Lita vs. OpenHands: Lita consistently achieves higher pass rates and lower token consumption across most models and tasks, especially on Polyglot. This suggests that heavy optimization for specific benchmarks (as in OpenHands) leads to overfitting and reduced generality.
Lita vs. Aider: Workflow guidance in Aider yields higher early-stage pass rates, but agentic methods (Lita) allow for autonomous recovery and iterative improvement, resulting in higher final resolution rates for stronger models.
Editing Strategies: String replacement editing outperforms diff-based editing, particularly for weaker models, due to improved instruction-following.
Minimal Tool Sufficiency: Terminal-only agents (Lita-mini) achieve competitive results on strong models, but explicit editing and reasoning tools remain necessary for weaker models.
Figure 3: Comparison of diff block and string replace editing strategies, demonstrating the superior performance of string replacement for weaker models.

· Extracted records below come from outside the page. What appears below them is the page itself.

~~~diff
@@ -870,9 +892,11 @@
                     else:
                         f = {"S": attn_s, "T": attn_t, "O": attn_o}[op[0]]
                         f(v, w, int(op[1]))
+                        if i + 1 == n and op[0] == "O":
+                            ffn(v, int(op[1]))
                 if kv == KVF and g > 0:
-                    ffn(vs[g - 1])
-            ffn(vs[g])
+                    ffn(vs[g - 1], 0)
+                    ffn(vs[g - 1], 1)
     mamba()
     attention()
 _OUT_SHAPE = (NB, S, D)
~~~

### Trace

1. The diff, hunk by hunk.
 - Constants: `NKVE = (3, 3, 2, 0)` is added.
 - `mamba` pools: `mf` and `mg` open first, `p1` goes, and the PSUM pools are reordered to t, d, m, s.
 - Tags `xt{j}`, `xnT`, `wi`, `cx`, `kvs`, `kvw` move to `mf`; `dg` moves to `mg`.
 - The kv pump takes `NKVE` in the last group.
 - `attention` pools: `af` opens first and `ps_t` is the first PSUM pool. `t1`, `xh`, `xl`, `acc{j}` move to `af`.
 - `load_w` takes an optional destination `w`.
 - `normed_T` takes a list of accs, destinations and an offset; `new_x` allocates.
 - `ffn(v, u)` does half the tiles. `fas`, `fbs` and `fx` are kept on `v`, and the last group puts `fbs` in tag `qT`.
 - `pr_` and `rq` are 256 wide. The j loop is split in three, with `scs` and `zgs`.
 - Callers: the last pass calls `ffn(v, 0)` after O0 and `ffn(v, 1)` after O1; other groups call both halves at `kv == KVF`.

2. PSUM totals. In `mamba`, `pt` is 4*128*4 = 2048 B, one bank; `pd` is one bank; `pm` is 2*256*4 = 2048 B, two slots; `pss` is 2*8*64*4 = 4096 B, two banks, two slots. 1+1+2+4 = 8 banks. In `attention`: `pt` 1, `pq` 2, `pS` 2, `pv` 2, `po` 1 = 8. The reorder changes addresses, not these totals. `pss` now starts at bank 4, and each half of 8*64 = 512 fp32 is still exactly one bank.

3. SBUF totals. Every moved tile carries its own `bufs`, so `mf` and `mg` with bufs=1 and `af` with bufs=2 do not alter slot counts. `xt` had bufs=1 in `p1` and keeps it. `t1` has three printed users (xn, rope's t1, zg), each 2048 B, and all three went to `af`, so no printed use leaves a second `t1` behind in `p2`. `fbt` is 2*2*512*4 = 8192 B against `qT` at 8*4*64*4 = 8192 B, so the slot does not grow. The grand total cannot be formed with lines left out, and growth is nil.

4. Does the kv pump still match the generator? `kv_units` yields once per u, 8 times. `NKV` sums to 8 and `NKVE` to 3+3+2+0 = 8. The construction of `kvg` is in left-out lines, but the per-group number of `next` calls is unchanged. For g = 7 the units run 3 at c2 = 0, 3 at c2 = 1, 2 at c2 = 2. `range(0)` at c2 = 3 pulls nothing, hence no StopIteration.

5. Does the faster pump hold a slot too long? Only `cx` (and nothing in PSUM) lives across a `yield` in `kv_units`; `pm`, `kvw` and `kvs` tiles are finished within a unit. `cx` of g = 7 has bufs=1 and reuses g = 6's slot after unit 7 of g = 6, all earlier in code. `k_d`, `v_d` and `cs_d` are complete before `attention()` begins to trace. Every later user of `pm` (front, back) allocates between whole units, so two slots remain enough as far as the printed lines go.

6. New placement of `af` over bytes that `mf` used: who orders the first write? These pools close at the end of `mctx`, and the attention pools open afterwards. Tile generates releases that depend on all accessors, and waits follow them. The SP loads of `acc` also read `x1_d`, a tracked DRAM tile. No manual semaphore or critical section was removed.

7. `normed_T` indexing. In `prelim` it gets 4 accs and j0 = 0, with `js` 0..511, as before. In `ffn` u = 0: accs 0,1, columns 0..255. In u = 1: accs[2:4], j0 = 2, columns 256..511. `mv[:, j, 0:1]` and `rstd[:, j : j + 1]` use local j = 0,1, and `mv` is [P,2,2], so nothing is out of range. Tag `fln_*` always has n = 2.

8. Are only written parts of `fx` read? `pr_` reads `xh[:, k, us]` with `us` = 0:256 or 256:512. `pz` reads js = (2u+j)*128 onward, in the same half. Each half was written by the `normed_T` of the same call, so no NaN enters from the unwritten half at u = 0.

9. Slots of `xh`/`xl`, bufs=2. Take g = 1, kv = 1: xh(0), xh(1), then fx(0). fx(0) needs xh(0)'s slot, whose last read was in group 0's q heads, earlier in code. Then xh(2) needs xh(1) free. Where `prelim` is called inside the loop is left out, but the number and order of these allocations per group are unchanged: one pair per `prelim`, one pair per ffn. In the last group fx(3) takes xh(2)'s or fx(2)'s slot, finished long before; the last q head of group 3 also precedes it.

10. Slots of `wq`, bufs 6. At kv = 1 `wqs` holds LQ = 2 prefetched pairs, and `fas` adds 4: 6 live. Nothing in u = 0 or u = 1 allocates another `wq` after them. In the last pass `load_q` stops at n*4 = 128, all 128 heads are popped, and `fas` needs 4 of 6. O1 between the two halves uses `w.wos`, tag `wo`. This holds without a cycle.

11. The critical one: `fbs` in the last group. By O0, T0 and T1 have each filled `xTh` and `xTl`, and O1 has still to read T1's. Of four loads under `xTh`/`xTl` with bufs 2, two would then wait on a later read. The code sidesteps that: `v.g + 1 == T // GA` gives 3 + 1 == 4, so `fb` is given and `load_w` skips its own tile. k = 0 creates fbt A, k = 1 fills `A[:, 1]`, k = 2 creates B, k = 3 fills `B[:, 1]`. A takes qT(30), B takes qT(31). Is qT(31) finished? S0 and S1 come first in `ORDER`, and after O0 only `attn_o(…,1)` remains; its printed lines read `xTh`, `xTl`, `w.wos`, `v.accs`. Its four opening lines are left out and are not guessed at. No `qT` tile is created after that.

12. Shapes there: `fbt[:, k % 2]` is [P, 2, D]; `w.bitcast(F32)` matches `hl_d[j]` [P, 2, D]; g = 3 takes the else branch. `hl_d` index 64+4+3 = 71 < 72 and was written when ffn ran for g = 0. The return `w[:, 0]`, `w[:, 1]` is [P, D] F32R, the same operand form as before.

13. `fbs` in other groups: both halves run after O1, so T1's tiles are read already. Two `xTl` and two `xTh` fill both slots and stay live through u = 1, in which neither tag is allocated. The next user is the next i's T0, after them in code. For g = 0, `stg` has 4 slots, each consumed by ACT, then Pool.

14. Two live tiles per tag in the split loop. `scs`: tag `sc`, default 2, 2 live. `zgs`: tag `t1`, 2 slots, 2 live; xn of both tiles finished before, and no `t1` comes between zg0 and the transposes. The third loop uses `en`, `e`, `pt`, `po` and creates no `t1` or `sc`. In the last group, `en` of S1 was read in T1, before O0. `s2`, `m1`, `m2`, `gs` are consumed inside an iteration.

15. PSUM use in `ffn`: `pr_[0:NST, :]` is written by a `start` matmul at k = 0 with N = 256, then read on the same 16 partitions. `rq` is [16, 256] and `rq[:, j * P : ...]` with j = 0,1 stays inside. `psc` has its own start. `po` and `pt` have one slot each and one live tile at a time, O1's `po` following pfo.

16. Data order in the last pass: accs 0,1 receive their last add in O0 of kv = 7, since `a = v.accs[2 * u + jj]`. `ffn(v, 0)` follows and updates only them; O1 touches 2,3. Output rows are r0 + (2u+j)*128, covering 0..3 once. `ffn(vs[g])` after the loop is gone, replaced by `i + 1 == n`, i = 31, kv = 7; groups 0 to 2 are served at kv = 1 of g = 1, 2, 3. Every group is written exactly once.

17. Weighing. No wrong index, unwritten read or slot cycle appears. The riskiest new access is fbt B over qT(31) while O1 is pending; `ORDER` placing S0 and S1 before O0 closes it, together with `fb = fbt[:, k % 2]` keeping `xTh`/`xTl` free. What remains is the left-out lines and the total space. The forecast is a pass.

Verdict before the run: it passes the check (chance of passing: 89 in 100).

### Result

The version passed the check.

Figure 4: Distribution of tool call proportions across models and agent frameworks, highlighting Lita's emphasis on reasoning (Think, Plan) over repetitive edits.

Agent Complexity Law and Scaling Behavior

A central theoretical claim is the Agent Complexity Law: as the core model improves, the performance gap between agents of varying complexity (from simple to sophisticated designs) shrinks, ultimately converging to a negligible difference. Empirical results support this: on both Polyglot and SWE-Bench, performance gaps between Lita and more complex frameworks diminish as model strength increases. On simpler tasks, lightweight agents can even outperform complex systems.

Figure 5: Agent Intrinsic Complexity and performance gaps between simple and complex agents, showing convergence of performance as model strength increases.

Discussion: Implications and Limitations

The findings have several practical and theoretical implications:

Evaluation Fidelity: Minimal agentic frameworks like Lita provide more authentic evaluation of LLM coding competence, reducing confounding effects from prompt engineering and workflow-specific optimizations.
Overhead Reduction: Lita's design reduces token consumption and development effort, improving scalability and portability across tasks and models.
Autonomy and Robustness: Stronger models exhibit effective self-exploration and recovery in minimal agentic settings, while weaker models benefit from explicit reasoning and editing tools.
Limitations: The current benchmarks and agent design do not cover multi-repository projects, collaborative development, or long-term maintenance. Advanced features (retrieval, web search, multi-agent collaboration) and post-training are not included, and long-term human-agent interaction remains unexplored.

Future Directions

The results suggest a shift in agent design philosophy: as LLMs continue to improve, the need for elaborate scaffolding will diminish, and evaluation frameworks should prioritize minimalism to better reveal intrinsic model capabilities. Future research should extend agentic evaluation to more complex, collaborative, and long-term software engineering scenarios, and explore the integration of advanced features within minimal agentic architectures.

Conclusion

Lita demonstrates that minimal agentic frameworks are sufficient to uncover the true coding capabilities of modern LLMs, challenging the necessity of complex, workflow-heavy designs. The Agent Complexity Law posits that as model strength increases, the marginal utility of architectural complexity vanishes. This has significant implications for both evaluation methodology and practical deployment of LLM-based coding agents, advocating for a paradigm shift toward simplicity, fairness, and authenticity in agentic system design.